This hands-off approach is a hallmark of neoliberal deregulation, which posits that corporations can effectively police themselves.
The lawsuit argues that GM affixed labels to its vehicles certifying they conform to all federal safety and theft prevention standards, a claim the suit alleges is false. By failing to secure its keyless entry systems against well-known hacking techniques, GM violated the spirit and letter of a safety law designed over 50 years ago to protect the public from the exact dangers its vehicles now present. The system of self-certification created a loophole big enough to drive a stolen truck through, benefiting the corporation at the direct expense of public safety.
Profit-Maximization at All Costs: A Calculated Omission
A central theme of the legal action is that GM’s decisions were driven by a desire to avoid costs and protect profits. The lawsuit alleges that GM has “long known about these Defects” but chose to conceal them to “generate and increase sales of the Class Vehicles” and avoid the expense of fixing the key fob security systems. While competing manufacturers like Jaguar and Range Rover developed more secure ultra-wide band technology to counter relay thefts, GM allegedly remained silent.
This behavior exemplifies a core tenet of late-stage capitalism: prioritizing shareholder value above all other considerations, including consumer safety and corporate ethics. A recall or a redesign of the security system would have cost money and potentially damaged the brands’ reputations for reliability. The lawsuit suggests that GM made a calculated decision that it was cheaper to deal with individual complaints and stolen vehicle reports than to implement a comprehensive fix, effectively externalizing the cost of its defective design onto its customers.

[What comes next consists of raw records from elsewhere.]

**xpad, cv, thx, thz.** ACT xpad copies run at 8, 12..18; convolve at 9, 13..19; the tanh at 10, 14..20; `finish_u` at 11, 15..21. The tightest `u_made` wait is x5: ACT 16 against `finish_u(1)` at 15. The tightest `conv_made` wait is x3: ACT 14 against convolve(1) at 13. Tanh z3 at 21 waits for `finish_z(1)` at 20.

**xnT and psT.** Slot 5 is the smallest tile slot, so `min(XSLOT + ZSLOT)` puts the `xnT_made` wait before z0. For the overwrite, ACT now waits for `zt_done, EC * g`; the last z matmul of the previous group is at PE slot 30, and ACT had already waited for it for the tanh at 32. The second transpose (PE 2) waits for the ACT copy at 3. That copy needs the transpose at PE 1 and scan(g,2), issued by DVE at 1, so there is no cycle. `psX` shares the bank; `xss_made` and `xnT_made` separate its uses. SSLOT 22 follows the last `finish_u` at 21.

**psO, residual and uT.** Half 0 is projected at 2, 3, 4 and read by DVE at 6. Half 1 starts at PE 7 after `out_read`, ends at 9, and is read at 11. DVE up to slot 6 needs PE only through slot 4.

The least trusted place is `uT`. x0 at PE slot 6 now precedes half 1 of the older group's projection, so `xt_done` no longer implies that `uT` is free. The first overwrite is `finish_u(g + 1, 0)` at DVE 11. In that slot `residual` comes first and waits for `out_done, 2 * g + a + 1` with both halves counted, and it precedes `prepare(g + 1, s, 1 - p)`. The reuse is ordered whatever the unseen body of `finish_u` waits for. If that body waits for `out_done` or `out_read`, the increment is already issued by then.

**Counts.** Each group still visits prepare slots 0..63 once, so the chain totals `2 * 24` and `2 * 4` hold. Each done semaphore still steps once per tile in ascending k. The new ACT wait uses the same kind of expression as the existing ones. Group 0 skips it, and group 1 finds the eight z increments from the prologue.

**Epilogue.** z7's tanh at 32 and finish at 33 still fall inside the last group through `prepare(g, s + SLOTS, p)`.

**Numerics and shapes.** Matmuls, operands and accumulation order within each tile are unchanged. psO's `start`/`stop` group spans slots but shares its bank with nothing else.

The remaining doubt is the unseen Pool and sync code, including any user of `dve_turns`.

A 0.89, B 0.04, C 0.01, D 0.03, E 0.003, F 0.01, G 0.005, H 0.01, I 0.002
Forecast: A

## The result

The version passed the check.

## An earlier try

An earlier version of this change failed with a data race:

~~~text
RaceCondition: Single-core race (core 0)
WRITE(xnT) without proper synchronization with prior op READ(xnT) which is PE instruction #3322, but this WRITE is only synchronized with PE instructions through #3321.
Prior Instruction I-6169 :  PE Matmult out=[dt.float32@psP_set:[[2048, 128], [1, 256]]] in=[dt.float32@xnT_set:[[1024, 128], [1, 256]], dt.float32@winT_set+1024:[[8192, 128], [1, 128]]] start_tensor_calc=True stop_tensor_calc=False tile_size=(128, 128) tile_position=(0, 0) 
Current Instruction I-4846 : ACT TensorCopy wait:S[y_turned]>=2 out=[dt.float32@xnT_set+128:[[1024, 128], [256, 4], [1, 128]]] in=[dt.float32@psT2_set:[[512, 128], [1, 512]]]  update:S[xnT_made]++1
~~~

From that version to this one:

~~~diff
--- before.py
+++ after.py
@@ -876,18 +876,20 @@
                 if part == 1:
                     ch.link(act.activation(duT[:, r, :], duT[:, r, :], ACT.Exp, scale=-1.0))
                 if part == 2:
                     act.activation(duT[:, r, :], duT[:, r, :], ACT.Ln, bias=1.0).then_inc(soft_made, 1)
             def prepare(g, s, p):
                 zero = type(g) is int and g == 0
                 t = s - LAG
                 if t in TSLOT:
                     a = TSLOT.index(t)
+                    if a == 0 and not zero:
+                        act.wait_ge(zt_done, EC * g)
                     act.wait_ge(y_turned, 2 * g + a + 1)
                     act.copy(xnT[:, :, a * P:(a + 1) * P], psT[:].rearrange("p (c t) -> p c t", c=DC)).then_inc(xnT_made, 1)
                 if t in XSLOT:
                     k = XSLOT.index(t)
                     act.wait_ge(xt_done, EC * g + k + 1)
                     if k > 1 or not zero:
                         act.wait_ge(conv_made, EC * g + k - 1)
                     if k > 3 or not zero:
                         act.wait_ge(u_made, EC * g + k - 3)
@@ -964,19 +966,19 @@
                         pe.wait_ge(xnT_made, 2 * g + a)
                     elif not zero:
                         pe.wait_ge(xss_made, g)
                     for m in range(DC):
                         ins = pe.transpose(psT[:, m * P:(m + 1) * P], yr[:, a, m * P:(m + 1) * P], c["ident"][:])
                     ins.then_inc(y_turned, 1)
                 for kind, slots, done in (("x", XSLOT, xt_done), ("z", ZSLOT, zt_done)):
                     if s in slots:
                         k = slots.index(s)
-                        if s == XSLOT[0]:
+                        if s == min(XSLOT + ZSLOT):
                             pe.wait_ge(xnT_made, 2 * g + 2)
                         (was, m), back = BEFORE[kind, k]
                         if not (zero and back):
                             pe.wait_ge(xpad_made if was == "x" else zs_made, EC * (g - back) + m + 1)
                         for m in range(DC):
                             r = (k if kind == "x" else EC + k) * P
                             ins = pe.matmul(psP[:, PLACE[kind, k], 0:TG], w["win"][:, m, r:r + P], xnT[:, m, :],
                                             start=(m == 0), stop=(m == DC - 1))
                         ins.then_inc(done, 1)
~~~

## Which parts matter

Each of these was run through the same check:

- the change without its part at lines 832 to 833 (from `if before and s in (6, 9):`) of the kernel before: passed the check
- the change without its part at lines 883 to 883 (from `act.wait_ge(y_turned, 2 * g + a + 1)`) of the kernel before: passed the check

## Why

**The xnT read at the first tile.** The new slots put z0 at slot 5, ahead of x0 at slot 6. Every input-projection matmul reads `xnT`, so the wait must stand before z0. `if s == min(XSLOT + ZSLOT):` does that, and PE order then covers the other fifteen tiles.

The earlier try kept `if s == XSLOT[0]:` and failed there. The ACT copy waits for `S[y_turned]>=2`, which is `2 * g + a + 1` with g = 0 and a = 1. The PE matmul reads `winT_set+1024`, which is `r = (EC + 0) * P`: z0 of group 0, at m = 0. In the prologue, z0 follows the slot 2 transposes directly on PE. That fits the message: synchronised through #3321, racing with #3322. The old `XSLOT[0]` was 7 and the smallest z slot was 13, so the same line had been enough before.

The Economic Fallout: Shifting the Burden to Consumers
The financial consequences of GM’s alleged misconduct fall squarely on the shoulders of its customers. When a vehicle is stolen, the owner is immediately faced with a cascade of economic burdens. These include the loss of the vehicle’s value, the cost of insurance deductibles, and the likelihood of higher future insurance premiums.
For many, like Jeremy Burkett, the insurance payout is not enough to purchase a comparable vehicle in a market of rising prices, forcing them into unexpected car payments.

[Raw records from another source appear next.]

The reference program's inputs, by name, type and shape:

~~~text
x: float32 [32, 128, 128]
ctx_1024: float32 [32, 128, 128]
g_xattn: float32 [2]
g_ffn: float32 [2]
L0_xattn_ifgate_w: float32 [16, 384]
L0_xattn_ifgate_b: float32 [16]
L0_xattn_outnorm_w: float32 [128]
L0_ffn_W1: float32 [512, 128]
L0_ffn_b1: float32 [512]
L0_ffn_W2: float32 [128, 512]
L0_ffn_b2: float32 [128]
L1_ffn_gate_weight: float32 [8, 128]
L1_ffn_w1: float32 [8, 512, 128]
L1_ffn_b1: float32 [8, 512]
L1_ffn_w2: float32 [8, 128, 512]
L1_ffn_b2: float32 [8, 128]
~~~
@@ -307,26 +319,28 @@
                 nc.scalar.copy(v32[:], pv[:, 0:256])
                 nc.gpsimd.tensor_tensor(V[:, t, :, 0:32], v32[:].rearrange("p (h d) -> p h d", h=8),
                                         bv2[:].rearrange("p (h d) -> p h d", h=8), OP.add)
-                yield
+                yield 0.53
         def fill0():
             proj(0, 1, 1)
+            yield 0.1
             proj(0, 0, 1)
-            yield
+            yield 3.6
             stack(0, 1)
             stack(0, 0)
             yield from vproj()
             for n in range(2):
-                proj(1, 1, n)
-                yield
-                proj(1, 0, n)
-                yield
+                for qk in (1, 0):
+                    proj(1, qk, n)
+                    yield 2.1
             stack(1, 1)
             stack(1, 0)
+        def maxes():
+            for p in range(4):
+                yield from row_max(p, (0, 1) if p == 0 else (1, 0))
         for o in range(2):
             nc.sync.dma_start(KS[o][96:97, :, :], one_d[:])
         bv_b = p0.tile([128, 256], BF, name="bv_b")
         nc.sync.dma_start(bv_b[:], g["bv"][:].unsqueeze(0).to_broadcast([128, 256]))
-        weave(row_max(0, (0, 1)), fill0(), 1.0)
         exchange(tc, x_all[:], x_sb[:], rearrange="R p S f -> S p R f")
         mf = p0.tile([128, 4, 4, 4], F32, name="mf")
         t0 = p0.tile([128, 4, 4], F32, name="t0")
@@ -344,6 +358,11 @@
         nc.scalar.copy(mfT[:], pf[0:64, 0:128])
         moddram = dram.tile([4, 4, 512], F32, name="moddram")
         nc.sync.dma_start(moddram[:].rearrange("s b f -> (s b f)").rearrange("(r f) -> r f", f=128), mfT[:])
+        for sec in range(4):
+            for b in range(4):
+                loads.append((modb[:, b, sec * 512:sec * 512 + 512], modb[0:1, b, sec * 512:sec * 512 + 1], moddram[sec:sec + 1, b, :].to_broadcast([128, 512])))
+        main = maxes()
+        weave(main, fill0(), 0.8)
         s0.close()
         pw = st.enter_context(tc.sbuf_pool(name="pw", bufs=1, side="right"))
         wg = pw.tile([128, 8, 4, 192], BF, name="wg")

Beyond the direct financial losses, owners suffer from the loss of use of their vehicles, the cost of alternative transportation, and immense personal stress. The lawsuit argues that had consumers known about the “Theft Prone Defect,” they “would not have bought or leased the Class Vehicles or would have paid substantially less for them.” GM, meanwhile, profited from every sale, collecting revenue on vehicles that were allegedly worth significantly less than their sticker price due to the hidden security flaw. This represents a direct transfer of wealth from consumers to the corporation, engineered through an alleged concealment of material facts.

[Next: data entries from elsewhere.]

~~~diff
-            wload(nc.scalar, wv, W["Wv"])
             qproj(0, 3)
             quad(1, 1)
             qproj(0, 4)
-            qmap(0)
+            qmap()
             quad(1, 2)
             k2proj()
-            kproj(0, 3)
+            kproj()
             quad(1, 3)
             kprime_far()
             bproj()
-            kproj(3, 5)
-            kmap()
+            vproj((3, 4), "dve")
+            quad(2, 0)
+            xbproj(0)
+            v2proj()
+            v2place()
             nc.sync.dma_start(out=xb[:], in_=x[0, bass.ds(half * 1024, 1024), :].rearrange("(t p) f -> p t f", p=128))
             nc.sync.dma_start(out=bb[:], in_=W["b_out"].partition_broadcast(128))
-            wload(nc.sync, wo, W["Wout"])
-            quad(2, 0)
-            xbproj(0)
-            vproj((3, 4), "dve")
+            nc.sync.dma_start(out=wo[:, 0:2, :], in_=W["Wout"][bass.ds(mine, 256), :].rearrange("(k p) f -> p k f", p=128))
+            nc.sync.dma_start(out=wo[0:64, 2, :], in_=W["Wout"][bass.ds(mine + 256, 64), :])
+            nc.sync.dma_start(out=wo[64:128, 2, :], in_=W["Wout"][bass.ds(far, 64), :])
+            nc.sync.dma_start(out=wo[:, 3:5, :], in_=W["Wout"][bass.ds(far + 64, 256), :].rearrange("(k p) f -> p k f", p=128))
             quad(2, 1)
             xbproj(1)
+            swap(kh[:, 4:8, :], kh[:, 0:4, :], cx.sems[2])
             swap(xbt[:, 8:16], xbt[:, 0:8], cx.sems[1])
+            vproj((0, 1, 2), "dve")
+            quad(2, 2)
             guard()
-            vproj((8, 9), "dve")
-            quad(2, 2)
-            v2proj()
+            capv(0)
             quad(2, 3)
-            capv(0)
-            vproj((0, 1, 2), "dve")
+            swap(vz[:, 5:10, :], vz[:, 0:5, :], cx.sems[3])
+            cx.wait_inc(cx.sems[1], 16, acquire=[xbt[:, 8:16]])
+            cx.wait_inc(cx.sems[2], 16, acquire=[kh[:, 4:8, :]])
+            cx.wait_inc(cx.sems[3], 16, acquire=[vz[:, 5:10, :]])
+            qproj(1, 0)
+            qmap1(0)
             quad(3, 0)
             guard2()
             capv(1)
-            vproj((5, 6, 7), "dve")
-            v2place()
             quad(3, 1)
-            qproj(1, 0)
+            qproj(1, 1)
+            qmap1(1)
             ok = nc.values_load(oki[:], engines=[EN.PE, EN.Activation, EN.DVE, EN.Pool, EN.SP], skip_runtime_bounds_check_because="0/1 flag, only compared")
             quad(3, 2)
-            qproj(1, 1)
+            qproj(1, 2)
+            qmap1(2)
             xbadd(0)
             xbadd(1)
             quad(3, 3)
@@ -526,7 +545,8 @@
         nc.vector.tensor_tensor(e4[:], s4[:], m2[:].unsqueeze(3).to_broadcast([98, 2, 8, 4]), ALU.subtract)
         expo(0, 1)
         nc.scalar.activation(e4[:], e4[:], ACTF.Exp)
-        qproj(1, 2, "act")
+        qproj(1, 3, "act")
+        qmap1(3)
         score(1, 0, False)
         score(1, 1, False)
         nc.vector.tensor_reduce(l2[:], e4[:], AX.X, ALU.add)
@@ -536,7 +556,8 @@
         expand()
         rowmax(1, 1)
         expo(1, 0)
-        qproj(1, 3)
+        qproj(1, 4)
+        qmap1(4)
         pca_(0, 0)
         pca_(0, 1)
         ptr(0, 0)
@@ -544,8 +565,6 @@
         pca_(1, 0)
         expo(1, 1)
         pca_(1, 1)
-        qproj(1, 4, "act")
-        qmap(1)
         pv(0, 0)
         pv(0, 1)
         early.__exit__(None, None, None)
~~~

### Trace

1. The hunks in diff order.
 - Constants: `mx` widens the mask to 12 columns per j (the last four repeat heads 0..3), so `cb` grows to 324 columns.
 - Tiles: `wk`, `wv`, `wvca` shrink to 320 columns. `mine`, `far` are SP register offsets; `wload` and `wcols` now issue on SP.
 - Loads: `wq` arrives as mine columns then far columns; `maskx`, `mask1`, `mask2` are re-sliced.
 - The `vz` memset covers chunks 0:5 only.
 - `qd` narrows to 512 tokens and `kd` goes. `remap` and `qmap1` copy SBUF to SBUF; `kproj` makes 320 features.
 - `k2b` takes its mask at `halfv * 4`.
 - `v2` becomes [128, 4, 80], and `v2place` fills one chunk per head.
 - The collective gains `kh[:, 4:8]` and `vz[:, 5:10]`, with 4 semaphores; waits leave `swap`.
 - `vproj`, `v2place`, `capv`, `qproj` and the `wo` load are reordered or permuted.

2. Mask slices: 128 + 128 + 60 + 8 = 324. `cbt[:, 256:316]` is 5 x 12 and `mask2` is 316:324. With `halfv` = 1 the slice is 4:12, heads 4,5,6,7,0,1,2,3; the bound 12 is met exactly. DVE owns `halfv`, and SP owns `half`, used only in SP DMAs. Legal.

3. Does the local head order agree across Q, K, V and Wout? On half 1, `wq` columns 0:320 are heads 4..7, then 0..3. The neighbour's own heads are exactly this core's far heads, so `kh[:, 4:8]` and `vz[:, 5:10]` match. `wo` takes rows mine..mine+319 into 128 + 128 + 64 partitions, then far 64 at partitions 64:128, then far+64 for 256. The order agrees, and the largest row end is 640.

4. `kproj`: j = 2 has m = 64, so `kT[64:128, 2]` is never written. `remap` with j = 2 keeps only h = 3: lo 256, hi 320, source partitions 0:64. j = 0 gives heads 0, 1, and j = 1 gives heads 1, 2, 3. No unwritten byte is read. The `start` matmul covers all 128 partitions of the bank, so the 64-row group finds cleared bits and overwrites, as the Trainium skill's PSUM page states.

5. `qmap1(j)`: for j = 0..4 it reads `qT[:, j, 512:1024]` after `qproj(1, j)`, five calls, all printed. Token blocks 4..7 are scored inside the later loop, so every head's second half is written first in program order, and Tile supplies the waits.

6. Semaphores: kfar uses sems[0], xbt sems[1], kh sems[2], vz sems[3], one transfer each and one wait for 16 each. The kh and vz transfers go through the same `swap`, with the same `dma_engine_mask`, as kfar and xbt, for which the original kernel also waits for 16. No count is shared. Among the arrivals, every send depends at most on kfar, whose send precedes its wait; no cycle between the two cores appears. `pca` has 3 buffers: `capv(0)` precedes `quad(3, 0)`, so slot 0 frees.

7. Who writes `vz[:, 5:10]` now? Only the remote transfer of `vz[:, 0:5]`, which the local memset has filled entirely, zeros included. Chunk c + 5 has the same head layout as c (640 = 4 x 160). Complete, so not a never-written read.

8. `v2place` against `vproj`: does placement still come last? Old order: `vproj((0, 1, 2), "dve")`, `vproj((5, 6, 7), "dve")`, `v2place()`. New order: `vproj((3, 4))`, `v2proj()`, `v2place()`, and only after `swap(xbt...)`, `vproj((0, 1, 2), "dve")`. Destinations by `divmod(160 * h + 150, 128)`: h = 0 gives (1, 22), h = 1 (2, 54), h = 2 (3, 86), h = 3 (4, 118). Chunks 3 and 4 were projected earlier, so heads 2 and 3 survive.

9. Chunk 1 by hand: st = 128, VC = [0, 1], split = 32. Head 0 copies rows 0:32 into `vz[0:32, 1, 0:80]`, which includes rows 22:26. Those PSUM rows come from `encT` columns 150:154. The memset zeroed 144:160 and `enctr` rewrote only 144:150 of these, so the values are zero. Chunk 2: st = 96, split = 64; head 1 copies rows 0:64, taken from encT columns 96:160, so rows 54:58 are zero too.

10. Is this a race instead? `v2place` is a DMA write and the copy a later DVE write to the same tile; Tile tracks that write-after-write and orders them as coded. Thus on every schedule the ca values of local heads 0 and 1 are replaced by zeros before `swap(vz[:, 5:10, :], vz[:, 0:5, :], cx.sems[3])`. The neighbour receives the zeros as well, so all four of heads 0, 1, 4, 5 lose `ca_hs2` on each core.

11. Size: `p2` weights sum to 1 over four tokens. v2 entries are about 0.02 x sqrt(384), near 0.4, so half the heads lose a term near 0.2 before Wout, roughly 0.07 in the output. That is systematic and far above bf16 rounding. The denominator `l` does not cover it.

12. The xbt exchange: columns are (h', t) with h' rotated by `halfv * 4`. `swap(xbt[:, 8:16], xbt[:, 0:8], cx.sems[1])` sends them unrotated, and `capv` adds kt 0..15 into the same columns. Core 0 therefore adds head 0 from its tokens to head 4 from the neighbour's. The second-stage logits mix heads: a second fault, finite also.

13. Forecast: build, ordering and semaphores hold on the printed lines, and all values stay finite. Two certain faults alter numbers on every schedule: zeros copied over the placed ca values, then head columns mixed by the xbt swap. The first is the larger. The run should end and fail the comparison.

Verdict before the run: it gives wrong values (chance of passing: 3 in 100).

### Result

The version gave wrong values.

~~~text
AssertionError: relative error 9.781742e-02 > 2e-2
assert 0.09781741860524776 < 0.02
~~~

Public Health and Safety Risks: A Predictable Danger
The U.S. Department of Transportation concluded in 1968 that stolen cars are “200 times” more likely to be involved in an accident than non-stolen vehicles. The agency explicitly stated that reducing auto theft makes a “substantial contribution to motor vehicle safety” by protecting both thieves and “innocent member[s] of the public who are killed and injured by stolen cars each year.” By allegedly failing to comply with theft-prevention standards, GM is accused of ignoring a known and severe public safety risk.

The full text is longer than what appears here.